Исходя из вышеизложенного, становятся понятными необходимость и важность нейроофтальмологи-ческого обследования в ранней диагностике РС [2, 15, 16, 17]. На ранних этапах заболевания рутинные офтальмологические методы могут оказаться малоинформативными и не выявлять каких-либо изменений ввиду больших компенсаторных возможностей головного мозга. Так, известно, что даже при гибели трети аксонов ЗН снижение остроты зрения может не наблюдаться [7, 8, 11].
Цель исследования - оценить состояние органа зрения у больных с различными вариантами течения РС и различной продолжительностью болезни; а также возможности нейроофтальмологического обследования для ранней диагностики РС и прогнозирования типа течения РС; определить диагностические возможности визуализационных и функциональных методов исследования в диагностике РС и мониторинге состояния зрительного анализатора у больных РС.
Материал и методы
Обследовано 70 больных в возрасте от 20 до 61 года с установленным диагнозом РС, как перенесших ранее оптический неврит, так и не имеющих данного заболевания в анамнезе, с различными типами течения РС с тяжестью неврологического дефицита не более 5 баллов по шкале EDSS. В исследование не включались пациенты, имеющие какую-либо сопутствующую патологию ЦНС и органа зрения, а также сопутствующую тяжелую соматическую патологию.
Все пациенты были разделены на четыре группы в зависимости от типа течения РС: ремиттирующий РС (РРС), вторично-прогрессирующий РС (ВПРС), первично-прогрессирующий РС (ППРС), первично-прогрессирующий РС с сохраняющимися обострениями (ППРССО). В каждой группе выделялась подгруппа в зависимости от наличия или отсутствия оптического неврита в анамнезе. Проводили комплексное нейроофтальмологическое обследование, включающее визометрию, офтальмоскопию, периметрию, оптическую когерентную томографию (ОКТ), зрительные вызванные потенциалы (ЗВП), оценку неврологического статуса, МРТ головного мозга.
Все группы были сопоставимы по демографическим и клиническим характеристикам: возрастно-половому составу, возрасту дебюта РС, длительности заболевания, степени неврологического дефицита по шкале EDSS и среднегодовой скорости прогрессирования.
Оптическую когерентную томографию проводили на приборе Stratus OCT-3000 (Carl Zeiss, Германия). Для проведения исследования диска зрительного нерва (ДЗН) использовались протоколы FastOpticDisk и RNFL Thickness (3.4). Подсчет параметров исследования проводился с использованием протоколов RNFL ThicknessAverage OU и OpticNerveHead (SingleEye).

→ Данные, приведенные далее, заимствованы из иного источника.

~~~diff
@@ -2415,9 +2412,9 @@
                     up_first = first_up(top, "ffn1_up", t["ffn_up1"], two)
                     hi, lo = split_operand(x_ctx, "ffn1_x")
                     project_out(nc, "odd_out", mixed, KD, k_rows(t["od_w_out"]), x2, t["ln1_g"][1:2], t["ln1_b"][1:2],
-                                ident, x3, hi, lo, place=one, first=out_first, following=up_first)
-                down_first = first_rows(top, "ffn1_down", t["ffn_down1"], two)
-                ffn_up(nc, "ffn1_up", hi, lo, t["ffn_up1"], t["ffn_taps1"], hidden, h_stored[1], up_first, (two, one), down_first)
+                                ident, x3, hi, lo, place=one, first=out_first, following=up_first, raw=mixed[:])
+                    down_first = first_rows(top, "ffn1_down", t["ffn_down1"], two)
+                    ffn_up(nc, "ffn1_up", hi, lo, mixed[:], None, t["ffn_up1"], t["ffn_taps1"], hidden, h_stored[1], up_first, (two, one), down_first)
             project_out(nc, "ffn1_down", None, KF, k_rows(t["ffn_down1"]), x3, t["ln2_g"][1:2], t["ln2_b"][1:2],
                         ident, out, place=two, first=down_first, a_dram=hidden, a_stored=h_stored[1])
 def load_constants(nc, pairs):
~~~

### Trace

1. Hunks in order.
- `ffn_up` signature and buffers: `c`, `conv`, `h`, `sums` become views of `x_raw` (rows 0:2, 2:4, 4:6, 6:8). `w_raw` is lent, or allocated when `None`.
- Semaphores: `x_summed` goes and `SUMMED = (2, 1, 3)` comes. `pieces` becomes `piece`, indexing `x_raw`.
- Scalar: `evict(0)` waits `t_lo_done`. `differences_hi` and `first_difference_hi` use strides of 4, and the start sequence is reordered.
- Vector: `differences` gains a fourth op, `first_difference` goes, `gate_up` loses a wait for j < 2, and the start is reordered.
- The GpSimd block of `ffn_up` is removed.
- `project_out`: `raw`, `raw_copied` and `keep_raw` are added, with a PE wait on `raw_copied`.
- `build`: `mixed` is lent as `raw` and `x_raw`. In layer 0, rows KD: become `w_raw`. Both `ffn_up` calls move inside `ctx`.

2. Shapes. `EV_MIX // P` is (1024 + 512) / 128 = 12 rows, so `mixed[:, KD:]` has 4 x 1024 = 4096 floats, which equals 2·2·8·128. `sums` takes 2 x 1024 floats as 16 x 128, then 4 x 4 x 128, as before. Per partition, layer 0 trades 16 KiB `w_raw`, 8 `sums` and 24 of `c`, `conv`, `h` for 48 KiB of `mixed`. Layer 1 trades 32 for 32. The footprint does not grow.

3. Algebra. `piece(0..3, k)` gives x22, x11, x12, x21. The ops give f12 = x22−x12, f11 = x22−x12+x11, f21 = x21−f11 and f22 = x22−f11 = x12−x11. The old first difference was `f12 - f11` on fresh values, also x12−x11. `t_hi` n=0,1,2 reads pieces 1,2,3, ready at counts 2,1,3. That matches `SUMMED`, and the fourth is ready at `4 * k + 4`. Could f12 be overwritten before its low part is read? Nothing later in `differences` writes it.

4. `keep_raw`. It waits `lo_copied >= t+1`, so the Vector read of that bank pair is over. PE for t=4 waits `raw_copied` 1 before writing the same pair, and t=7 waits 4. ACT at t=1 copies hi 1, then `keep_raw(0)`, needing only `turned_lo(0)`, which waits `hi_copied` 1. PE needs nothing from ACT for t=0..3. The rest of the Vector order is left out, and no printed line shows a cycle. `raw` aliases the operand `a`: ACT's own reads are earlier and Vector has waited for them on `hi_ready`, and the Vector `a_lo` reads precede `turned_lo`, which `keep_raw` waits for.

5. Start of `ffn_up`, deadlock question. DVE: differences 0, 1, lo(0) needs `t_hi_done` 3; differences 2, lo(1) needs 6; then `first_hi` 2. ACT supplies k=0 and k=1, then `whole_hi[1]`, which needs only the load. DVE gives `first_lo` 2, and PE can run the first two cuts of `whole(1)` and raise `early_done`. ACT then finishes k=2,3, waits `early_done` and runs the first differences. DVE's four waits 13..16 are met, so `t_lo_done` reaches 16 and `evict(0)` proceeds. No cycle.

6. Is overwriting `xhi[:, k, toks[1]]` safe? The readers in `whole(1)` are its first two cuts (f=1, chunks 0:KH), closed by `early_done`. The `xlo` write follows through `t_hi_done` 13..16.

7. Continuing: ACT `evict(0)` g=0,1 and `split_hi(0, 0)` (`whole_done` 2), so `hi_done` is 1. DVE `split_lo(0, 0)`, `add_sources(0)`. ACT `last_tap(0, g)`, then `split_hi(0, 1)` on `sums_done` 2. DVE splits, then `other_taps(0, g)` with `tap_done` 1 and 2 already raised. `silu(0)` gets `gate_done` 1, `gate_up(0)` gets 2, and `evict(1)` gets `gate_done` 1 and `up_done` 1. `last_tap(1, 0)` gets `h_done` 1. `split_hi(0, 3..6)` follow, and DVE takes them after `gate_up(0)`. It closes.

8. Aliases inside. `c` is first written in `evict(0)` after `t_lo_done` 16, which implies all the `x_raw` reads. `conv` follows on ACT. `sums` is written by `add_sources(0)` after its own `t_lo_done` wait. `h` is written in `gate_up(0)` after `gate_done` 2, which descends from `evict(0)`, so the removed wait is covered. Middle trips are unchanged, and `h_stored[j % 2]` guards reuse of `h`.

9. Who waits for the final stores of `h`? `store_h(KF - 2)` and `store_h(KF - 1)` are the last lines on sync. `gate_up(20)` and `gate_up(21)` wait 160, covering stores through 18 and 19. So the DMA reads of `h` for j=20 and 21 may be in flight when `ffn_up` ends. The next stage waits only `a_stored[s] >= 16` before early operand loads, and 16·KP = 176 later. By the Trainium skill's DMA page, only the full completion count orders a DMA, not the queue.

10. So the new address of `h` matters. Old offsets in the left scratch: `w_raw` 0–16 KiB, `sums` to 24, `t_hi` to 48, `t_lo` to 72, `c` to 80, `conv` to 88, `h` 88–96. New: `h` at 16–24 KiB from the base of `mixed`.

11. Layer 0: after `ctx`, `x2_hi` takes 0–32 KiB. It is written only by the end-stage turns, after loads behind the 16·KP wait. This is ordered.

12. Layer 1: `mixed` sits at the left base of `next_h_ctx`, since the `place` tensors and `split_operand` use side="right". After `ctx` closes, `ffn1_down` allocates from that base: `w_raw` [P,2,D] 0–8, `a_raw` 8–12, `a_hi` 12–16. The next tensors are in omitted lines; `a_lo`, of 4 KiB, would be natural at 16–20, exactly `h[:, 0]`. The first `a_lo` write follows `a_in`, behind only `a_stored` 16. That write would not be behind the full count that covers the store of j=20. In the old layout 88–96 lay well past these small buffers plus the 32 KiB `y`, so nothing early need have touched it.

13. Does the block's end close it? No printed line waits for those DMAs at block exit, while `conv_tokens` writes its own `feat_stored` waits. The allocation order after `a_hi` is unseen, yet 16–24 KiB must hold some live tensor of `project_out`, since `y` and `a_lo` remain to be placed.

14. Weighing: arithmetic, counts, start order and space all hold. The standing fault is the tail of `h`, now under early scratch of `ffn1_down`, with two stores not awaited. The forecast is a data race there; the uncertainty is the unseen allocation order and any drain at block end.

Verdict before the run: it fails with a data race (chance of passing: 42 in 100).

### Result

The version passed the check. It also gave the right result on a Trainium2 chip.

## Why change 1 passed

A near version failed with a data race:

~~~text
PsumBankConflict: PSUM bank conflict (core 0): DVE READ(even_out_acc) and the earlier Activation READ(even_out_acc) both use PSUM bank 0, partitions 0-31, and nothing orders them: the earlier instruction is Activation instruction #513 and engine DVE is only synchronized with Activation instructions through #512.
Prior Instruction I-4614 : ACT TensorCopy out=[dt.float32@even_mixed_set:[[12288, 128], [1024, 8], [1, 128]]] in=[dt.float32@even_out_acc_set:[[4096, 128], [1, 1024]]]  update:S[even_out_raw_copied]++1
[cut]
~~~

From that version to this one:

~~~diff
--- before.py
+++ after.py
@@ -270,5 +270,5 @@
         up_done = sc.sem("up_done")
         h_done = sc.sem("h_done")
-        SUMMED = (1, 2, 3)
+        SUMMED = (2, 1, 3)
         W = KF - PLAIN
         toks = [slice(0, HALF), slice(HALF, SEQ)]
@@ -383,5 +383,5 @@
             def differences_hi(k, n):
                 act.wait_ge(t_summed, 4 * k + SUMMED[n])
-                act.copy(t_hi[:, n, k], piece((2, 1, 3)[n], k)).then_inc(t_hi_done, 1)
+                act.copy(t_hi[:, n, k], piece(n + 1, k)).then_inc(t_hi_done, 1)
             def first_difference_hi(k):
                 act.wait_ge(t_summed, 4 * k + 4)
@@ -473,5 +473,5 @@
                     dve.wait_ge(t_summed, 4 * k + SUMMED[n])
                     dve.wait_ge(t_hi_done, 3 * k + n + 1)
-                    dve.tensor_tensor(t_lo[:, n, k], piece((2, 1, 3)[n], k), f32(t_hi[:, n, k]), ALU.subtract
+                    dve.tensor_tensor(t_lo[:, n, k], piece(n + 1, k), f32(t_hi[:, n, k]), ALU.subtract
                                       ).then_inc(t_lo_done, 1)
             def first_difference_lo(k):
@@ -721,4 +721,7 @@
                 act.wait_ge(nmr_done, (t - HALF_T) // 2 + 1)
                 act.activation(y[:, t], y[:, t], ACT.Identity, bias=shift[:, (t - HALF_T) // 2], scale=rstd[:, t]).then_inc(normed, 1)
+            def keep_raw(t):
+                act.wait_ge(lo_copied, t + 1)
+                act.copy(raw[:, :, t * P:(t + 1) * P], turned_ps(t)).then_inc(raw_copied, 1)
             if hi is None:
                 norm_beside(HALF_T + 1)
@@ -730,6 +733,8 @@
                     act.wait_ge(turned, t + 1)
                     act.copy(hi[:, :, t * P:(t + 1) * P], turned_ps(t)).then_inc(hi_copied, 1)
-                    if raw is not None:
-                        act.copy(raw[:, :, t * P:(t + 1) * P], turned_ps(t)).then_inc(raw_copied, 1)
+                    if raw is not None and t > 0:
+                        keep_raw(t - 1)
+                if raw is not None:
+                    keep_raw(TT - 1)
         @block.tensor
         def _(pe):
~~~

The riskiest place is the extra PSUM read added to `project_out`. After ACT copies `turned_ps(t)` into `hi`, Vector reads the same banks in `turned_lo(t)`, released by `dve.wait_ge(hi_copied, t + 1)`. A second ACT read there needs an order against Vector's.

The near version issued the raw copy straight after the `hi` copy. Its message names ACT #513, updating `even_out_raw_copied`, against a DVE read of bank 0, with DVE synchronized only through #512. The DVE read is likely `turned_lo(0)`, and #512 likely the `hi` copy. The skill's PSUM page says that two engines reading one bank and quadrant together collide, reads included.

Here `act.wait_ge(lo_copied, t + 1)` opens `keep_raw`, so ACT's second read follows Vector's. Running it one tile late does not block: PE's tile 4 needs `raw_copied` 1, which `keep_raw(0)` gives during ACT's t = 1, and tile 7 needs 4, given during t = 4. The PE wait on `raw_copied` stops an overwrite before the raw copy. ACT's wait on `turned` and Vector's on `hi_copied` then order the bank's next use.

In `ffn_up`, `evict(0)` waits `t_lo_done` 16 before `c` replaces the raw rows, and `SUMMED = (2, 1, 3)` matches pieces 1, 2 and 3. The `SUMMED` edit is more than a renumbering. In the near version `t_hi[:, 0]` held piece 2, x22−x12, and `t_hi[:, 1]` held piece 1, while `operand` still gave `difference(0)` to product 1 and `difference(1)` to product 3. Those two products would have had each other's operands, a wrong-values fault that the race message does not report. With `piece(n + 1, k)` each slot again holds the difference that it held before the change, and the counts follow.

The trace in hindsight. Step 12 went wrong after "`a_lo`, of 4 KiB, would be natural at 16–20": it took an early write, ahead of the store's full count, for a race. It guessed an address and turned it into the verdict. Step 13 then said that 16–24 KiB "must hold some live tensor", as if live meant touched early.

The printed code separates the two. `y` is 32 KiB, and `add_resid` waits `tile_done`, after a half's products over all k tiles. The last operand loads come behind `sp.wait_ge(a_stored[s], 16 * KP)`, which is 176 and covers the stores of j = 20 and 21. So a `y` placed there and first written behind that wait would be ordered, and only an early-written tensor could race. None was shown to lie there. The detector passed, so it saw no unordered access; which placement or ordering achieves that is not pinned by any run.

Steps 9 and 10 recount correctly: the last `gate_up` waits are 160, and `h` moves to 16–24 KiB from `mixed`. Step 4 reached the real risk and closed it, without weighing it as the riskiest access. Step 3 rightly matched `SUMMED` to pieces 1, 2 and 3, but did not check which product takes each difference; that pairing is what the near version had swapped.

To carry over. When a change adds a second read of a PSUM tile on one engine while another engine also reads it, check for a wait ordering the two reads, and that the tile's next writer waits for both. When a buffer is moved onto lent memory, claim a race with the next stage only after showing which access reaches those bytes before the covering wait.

Оценивалась толщина слоя нервных волокон в пе-рипапиллярной зоне и отклонения ее от показателей нормы в данной возрастной группе, а также размеры экскавации ДЗН. Сравнение полученных результатов проводилось с нормативной базой прибора и собственными нормативами. Для установления собственных нормативов была обследована контрольная группа лиц, включавшая 20 здоровых добровольцев (7 мужчин и 13 женщин) в возрасте от 20 лет до 61 года.
Зрительные вызванные потенциалы проводились на электродиагностической системе Tomey (Япония) с использованием посеребренных кожных электродов. Перед постановкой электродов кожные покровы очищались и обрабатывались специальной пастой, улучшающей проведение электрического тока.
Оценка полей зрения проводилась на аппарате Allergan Humprey с использованием протоколов Fullfield 120 pointscreeningtest и Profflethresholdtest (статическая и динамическая компьютерная периметрия).
Всем пациентам проводилась МРТ головного мозга на аппаратах Toshiba Essentiable 1,5 Тл (Япония) и Siemens Essenza 1,5 ^ (Германия) по стандартной методике в Т1- и Т2-взвешенных изображениях с толщиной среза 5 мм в трех плоскостях - сагиттальной, фронтальной и аксиальной.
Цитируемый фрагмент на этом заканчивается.